コラム
【08.02.01】国立ハンセン病資料館を訪ねて
政治の責任はまだ果たされていない
ハンセン病の療養施設、多磨全生園(ぜんしょうえん)を訪ねました。
桜の大木が、驚くほど高く枝をのばしている園内。
みなさんが、思いをこめて植え続けた木々です。
隔離政策の誤りを政府が認める前から、敷地内の緑の小道は市民に親しまれてきたそうです。
散歩するだけで森林浴ができそうなほど、たくさんの木々が植えられているのです。
国立施設として再オープンしたハンセン病資料館を見学。
映像や音声を各所にとりいれた資料に、時間が許す限り目を通しました。
治療が可能、完治する病だとわかってからも続いた隔離・収容政策。
「らい根絶」のスローガンのもと、「一人の患者も残さない」ことが自治体の使命となった歴史。
沖縄では、戦前、日本軍が収容の先頭に立ったそうです。
治療ではなく隔離を目的とした療養所は、患者のみなさんに農作業、土木作業、患者の治療までも担わせました。
それが病状の悪化をもたらす場合も多々あったとのこと。
重官房と呼ばれた隔離部屋、見せしめ部屋が再現されていました。
腰をかがめても頭をぶつけそうな入り口。地下牢そのものです。
反抗的というだけで、この中に1週間も入れられたらどうなるのか、それが治療の必要な患者に許される行為なのか。
展示を見終わってから、入所者協議会の事務局長さん、自治会の会長さんと懇談。
「国立の施設になって、展示は後退した」との説明に驚きました。
以前の「高松宮記念 ハンセン病資料館」を知っている方々もうなづいています。
資料の数が減ったことが、生々しい記録にフィルターをかける効果となったようです。
高校生の時に訪ねた広島の原爆資料館を、10数年後に訪ねたときに感じた違和感と同じなのでしょう。

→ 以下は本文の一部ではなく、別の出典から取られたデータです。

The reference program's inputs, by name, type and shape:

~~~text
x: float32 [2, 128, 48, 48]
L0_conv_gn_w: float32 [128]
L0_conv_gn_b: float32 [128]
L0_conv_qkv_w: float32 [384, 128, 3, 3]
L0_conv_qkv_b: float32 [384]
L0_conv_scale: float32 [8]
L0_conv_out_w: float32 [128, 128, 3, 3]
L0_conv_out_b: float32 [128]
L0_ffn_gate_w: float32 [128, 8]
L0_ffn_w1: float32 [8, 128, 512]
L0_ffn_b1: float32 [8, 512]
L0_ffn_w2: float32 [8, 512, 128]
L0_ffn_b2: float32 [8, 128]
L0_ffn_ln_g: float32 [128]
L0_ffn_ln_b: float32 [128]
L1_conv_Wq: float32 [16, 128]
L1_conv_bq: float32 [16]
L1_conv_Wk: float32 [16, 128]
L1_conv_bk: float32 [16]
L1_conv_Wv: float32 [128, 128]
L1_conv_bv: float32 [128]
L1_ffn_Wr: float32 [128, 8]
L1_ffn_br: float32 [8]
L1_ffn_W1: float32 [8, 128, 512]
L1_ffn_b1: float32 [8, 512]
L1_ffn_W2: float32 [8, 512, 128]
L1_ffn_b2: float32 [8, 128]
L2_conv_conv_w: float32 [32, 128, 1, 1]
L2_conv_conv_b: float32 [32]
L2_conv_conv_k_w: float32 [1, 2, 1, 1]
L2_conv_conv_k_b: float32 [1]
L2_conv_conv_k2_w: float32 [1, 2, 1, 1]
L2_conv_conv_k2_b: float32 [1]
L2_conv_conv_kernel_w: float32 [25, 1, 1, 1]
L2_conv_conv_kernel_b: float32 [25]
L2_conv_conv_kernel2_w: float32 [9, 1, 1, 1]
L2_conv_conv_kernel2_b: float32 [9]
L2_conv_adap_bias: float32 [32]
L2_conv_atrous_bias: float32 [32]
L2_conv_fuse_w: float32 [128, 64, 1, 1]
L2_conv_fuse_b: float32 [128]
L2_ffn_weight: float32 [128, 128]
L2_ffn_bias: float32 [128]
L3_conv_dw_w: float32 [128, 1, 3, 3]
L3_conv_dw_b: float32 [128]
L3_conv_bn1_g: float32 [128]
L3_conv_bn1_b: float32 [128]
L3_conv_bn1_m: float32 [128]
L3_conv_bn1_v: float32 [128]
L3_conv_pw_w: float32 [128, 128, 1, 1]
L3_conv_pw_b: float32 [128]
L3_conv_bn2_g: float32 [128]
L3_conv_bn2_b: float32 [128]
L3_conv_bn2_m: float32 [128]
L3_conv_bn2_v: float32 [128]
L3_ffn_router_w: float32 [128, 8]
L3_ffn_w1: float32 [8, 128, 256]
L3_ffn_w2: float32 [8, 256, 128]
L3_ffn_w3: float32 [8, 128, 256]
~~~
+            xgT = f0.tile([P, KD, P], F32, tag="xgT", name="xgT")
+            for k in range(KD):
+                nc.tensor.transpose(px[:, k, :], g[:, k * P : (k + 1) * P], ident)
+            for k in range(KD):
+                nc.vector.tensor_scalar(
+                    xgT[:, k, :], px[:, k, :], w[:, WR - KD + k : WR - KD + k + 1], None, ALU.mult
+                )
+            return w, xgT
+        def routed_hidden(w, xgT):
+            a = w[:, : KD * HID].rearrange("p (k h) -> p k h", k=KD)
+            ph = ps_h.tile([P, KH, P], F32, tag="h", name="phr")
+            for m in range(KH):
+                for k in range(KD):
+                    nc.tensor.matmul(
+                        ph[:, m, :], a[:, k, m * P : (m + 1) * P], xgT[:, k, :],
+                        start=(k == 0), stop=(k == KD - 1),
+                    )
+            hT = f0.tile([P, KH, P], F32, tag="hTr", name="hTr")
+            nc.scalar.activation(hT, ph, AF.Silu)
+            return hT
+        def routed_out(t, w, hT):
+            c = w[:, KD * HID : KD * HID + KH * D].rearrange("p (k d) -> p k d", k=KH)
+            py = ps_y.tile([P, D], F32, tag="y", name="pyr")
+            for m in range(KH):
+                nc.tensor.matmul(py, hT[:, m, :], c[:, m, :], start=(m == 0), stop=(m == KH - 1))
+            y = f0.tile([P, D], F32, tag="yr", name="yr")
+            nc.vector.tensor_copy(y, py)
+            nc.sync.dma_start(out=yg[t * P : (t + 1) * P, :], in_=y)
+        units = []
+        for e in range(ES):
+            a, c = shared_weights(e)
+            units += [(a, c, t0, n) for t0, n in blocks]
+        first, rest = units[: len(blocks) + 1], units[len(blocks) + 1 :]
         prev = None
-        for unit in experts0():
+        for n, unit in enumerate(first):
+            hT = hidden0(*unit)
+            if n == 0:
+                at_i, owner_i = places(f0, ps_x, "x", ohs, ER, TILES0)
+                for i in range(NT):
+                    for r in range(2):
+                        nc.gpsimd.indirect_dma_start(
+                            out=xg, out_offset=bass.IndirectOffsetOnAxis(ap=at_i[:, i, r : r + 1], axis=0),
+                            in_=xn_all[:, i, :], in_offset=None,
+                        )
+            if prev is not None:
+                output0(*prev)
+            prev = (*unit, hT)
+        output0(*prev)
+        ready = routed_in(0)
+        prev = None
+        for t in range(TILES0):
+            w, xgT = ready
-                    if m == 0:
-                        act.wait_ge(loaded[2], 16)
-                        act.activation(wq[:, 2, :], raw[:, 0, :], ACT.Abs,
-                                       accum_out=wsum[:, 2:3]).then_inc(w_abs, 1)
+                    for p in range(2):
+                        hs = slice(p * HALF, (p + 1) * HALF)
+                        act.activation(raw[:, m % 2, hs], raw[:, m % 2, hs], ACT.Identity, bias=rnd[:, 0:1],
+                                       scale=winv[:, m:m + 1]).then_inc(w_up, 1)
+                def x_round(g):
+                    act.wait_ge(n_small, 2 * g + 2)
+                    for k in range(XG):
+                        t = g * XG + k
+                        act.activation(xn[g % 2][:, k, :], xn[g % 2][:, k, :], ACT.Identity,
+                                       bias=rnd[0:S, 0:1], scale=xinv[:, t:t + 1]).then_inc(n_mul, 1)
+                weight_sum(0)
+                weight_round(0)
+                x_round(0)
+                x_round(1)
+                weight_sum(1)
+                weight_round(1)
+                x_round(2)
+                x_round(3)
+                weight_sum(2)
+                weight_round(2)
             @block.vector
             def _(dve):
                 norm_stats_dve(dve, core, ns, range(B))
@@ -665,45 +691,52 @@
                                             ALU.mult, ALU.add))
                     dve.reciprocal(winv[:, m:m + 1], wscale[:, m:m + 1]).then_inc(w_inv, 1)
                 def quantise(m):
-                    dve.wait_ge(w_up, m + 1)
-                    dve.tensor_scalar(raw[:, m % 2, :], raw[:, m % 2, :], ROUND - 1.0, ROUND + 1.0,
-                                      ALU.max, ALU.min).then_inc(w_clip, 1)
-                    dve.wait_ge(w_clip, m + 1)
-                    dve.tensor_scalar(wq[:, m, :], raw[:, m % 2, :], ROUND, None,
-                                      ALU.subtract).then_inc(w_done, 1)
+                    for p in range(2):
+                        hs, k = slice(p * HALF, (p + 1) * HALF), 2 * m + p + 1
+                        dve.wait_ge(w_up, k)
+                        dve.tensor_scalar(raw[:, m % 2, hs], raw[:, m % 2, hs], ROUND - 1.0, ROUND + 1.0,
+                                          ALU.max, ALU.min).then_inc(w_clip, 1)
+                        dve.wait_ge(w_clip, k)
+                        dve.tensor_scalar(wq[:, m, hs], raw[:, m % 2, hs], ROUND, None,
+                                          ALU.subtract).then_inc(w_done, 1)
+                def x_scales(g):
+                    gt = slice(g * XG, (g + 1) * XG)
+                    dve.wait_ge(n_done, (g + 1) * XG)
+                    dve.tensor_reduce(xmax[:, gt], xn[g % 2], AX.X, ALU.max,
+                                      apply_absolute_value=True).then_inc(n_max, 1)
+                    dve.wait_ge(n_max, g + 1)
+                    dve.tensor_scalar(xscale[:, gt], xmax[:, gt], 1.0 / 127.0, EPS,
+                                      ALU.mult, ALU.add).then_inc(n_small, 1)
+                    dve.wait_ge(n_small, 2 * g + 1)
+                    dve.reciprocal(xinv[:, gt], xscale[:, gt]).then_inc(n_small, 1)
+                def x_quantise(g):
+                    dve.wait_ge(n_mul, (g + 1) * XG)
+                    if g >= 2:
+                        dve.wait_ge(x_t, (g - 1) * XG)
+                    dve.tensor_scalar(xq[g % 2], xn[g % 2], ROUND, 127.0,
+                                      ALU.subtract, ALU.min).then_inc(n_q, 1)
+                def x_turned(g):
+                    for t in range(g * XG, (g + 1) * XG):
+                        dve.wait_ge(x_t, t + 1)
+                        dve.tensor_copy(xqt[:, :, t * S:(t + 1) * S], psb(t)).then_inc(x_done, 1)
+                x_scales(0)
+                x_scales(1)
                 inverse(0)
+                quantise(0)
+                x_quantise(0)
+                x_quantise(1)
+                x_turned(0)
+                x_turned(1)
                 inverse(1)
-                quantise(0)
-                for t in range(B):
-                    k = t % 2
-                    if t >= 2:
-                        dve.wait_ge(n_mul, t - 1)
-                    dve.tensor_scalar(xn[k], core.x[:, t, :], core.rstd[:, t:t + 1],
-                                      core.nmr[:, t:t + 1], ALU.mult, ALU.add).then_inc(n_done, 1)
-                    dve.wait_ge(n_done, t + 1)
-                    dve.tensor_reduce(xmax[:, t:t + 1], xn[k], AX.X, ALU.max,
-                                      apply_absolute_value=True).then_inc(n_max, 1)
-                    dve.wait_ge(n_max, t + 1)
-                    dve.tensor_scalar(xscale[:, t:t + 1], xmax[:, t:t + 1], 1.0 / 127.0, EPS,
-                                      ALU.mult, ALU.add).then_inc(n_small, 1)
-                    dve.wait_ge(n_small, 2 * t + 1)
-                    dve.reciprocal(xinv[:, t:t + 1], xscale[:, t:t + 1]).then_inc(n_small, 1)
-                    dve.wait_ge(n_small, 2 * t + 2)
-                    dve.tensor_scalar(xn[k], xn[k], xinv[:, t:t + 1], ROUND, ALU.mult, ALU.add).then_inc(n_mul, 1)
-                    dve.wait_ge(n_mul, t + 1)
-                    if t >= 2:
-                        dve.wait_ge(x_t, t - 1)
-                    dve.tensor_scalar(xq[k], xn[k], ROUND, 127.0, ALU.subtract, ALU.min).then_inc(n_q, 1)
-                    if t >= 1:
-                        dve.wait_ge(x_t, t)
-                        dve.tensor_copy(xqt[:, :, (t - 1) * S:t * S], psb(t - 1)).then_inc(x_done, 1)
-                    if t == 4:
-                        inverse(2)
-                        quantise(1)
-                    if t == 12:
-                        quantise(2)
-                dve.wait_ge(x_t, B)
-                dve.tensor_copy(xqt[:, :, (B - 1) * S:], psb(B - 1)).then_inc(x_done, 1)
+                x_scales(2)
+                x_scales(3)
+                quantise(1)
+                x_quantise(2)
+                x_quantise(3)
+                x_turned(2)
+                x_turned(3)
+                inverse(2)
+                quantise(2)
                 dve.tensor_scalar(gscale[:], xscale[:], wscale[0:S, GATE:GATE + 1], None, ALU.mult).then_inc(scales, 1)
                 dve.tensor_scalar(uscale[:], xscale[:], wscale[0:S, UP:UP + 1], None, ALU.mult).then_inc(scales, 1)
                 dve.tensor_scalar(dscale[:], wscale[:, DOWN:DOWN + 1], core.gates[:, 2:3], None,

展示内容についても、入所者のみなさんの厳しい指摘がいくつもあったようです。
「私たちの命がなくなったあとで、歴史の改ざんが行われてしまうのではという危機感がある」
私たちが受け継ぐべきものの重さを実感する言葉です。
国立施設の統廃合がどんどん進んでいる今、療養所がこれからどうするのか、大きな課題です。
医療施設でありながら、内科医師が常駐していない療養所もあるとのこと。
「療養所は、いまだ隔離されている。療養所を市民に開放し、みんなが利用できる施設にしたい」
「隔離政策の根拠法がなくなった、というだけではだめ。人権の回復を果たすために、ハンセン病基本法が必要」等々。
入所者のみなさんの運動が、超党派の国会議員の動きもつくりはじめています。
命をかけたたたかいが歴史を動かしている、その歴史を私たちはどうすすめていくのか――色々なことを学び考える一日になりました。